Only the lines below starting at the one that contains "(29 more changed lines are left out.)" and ending at the one that contains "- 0.4 us from" are to be reproduced, exactly and with both ends kept.

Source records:
——

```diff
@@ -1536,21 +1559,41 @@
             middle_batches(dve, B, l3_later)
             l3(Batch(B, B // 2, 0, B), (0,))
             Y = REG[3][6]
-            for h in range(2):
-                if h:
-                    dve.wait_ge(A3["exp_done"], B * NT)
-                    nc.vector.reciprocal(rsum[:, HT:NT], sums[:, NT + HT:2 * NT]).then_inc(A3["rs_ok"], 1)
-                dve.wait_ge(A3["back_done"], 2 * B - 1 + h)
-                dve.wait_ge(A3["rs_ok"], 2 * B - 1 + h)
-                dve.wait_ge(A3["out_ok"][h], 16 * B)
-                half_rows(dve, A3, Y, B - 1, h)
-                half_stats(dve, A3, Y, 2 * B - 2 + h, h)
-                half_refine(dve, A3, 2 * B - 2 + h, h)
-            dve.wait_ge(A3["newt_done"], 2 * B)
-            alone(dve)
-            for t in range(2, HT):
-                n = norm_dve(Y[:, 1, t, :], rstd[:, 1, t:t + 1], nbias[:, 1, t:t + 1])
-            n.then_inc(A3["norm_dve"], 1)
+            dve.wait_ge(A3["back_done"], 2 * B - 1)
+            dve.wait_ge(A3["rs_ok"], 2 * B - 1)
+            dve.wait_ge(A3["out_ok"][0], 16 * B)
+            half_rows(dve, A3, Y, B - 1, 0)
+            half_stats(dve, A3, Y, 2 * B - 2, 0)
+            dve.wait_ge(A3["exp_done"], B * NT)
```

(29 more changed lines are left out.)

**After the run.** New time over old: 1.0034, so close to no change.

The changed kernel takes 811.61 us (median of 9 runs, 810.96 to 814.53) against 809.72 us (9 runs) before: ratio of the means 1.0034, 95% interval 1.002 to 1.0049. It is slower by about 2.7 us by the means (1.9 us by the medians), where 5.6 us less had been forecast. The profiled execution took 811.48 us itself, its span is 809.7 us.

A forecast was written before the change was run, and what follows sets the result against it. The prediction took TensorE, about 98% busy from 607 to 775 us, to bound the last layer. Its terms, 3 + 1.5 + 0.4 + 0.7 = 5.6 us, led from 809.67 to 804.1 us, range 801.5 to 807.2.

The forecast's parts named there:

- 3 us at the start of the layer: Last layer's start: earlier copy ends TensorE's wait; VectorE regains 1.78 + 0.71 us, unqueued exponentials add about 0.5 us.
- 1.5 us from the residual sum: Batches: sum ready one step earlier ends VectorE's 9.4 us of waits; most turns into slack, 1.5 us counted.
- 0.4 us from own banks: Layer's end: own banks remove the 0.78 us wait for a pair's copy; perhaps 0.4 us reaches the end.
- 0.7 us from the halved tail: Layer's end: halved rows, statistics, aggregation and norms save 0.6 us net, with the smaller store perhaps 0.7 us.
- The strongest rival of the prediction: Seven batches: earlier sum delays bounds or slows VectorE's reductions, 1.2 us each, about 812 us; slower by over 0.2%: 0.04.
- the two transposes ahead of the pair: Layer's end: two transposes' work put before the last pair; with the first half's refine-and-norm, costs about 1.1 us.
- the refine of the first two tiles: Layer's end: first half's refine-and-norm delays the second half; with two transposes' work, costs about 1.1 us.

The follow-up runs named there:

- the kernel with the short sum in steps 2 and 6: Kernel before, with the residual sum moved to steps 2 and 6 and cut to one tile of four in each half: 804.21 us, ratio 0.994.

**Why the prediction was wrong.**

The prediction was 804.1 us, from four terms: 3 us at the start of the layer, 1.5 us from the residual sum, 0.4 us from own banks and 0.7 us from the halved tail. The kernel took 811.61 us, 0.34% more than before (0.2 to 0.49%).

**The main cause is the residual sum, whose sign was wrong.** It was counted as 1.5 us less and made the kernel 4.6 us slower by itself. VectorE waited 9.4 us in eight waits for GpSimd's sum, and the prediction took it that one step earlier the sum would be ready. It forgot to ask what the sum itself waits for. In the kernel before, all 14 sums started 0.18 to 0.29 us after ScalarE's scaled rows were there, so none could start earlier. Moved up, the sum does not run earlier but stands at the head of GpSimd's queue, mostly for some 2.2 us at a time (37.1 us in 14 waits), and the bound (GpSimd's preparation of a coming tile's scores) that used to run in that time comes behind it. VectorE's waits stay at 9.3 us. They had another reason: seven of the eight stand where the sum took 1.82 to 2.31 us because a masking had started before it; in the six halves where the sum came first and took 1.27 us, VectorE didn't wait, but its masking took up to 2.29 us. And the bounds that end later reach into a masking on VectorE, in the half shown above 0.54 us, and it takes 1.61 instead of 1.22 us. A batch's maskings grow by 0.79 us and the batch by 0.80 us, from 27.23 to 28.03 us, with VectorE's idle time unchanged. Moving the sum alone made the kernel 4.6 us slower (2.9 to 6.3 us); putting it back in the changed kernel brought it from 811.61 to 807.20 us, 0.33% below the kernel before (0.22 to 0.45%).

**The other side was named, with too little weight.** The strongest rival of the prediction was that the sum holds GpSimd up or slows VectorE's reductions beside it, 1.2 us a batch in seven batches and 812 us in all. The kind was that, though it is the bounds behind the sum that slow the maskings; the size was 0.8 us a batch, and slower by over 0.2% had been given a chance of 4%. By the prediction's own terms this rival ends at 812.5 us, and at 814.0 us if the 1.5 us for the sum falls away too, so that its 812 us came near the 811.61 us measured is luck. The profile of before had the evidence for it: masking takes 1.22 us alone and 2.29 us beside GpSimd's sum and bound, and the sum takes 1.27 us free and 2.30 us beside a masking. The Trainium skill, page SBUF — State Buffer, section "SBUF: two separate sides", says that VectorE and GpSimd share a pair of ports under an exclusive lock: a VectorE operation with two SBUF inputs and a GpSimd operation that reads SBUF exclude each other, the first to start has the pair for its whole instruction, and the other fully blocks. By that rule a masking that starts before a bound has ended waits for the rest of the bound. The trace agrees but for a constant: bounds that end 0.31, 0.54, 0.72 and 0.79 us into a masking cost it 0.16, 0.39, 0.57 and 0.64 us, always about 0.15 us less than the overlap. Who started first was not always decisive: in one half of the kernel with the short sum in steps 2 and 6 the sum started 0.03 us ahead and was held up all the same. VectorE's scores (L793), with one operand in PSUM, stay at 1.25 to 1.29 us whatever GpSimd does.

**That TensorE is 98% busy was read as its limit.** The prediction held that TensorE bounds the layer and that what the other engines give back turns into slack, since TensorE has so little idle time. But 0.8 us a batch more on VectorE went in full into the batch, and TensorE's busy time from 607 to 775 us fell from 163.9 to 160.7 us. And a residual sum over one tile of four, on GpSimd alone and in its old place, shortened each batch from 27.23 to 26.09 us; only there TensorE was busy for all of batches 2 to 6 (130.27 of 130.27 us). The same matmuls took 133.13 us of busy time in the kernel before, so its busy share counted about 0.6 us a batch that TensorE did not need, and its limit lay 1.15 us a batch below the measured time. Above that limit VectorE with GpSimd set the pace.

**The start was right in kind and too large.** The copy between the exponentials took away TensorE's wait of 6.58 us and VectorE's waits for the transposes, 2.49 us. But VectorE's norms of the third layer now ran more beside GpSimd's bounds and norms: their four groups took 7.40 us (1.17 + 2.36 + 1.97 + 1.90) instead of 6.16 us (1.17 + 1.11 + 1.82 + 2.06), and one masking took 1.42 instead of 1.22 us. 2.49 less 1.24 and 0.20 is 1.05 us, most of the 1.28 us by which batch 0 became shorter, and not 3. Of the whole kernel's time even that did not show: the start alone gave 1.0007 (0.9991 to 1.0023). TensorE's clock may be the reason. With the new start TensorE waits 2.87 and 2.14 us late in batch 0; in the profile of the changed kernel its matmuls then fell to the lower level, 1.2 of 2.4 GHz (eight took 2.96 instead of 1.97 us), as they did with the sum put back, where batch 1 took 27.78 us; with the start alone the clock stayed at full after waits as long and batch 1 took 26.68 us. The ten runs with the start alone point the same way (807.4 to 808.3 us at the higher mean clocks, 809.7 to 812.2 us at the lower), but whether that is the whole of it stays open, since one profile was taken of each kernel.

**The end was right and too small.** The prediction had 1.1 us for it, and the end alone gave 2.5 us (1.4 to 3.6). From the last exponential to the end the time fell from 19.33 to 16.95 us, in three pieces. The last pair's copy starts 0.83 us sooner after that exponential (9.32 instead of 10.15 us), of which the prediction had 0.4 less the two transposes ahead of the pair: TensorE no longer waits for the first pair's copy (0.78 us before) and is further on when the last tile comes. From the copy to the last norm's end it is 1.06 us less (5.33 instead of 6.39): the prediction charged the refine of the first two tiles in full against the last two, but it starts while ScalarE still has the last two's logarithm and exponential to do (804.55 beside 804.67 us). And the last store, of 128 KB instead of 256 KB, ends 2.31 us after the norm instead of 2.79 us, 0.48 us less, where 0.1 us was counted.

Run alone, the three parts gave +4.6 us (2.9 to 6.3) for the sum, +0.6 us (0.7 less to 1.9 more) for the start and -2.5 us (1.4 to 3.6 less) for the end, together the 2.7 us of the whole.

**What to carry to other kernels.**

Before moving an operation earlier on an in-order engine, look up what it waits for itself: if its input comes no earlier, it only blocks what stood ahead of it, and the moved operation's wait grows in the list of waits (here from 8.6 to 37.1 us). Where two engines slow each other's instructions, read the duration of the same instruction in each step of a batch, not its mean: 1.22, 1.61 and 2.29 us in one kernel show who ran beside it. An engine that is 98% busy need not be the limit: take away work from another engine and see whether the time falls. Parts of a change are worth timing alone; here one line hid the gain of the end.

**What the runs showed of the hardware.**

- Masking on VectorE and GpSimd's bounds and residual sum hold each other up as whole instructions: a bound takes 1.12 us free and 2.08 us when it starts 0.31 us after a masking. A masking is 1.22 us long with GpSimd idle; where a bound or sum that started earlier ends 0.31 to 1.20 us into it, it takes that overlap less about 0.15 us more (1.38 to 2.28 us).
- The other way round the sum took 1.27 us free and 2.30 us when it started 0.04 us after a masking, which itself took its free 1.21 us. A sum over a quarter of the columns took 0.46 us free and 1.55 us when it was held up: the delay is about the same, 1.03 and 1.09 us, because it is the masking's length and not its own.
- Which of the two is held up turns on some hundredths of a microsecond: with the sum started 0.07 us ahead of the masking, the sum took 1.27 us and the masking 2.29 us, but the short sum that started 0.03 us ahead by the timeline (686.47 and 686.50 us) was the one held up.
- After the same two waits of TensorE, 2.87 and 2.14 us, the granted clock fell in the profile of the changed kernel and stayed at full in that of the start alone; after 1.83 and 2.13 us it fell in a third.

——

Response to the task:
(29 more changed lines are left out.)

**After the run.** New time over old: 1.0034, so close to no change.

The changed kernel takes 811.61 us (median of 9 runs, 810.96 to 814.53) against 809.72 us (9 runs) before: ratio of the means 1.0034, 95% interval 1.002 to 1.0049. It is slower by about 2.7 us by the means (1.9 us by the medians), where 5.6 us less had been forecast. The profiled execution took 811.48 us itself, its span is 809.7 us.

A forecast was written before the change was run, and what follows sets the result against it. The prediction took TensorE, about 98% busy from 607 to 775 us, to bound the last layer. Its terms, 3 + 1.5 + 0.4 + 0.7 = 5.6 us, led from 809.67 to 804.1 us, range 801.5 to 807.2.

The forecast's parts named there:

- 3 us at the start of the layer: Last layer's start: earlier copy ends TensorE's wait; VectorE regains 1.78 + 0.71 us, unqueued exponentials add about 0.5 us.
- 1.5 us from the residual sum: Batches: sum ready one step earlier ends VectorE's 9.4 us of waits; most turns into slack, 1.5 us counted.
- 0.4 us from own banks: Layer's end: own banks remove the 0.78 us wait for a pair's copy; perhaps 0.4 us reaches the end.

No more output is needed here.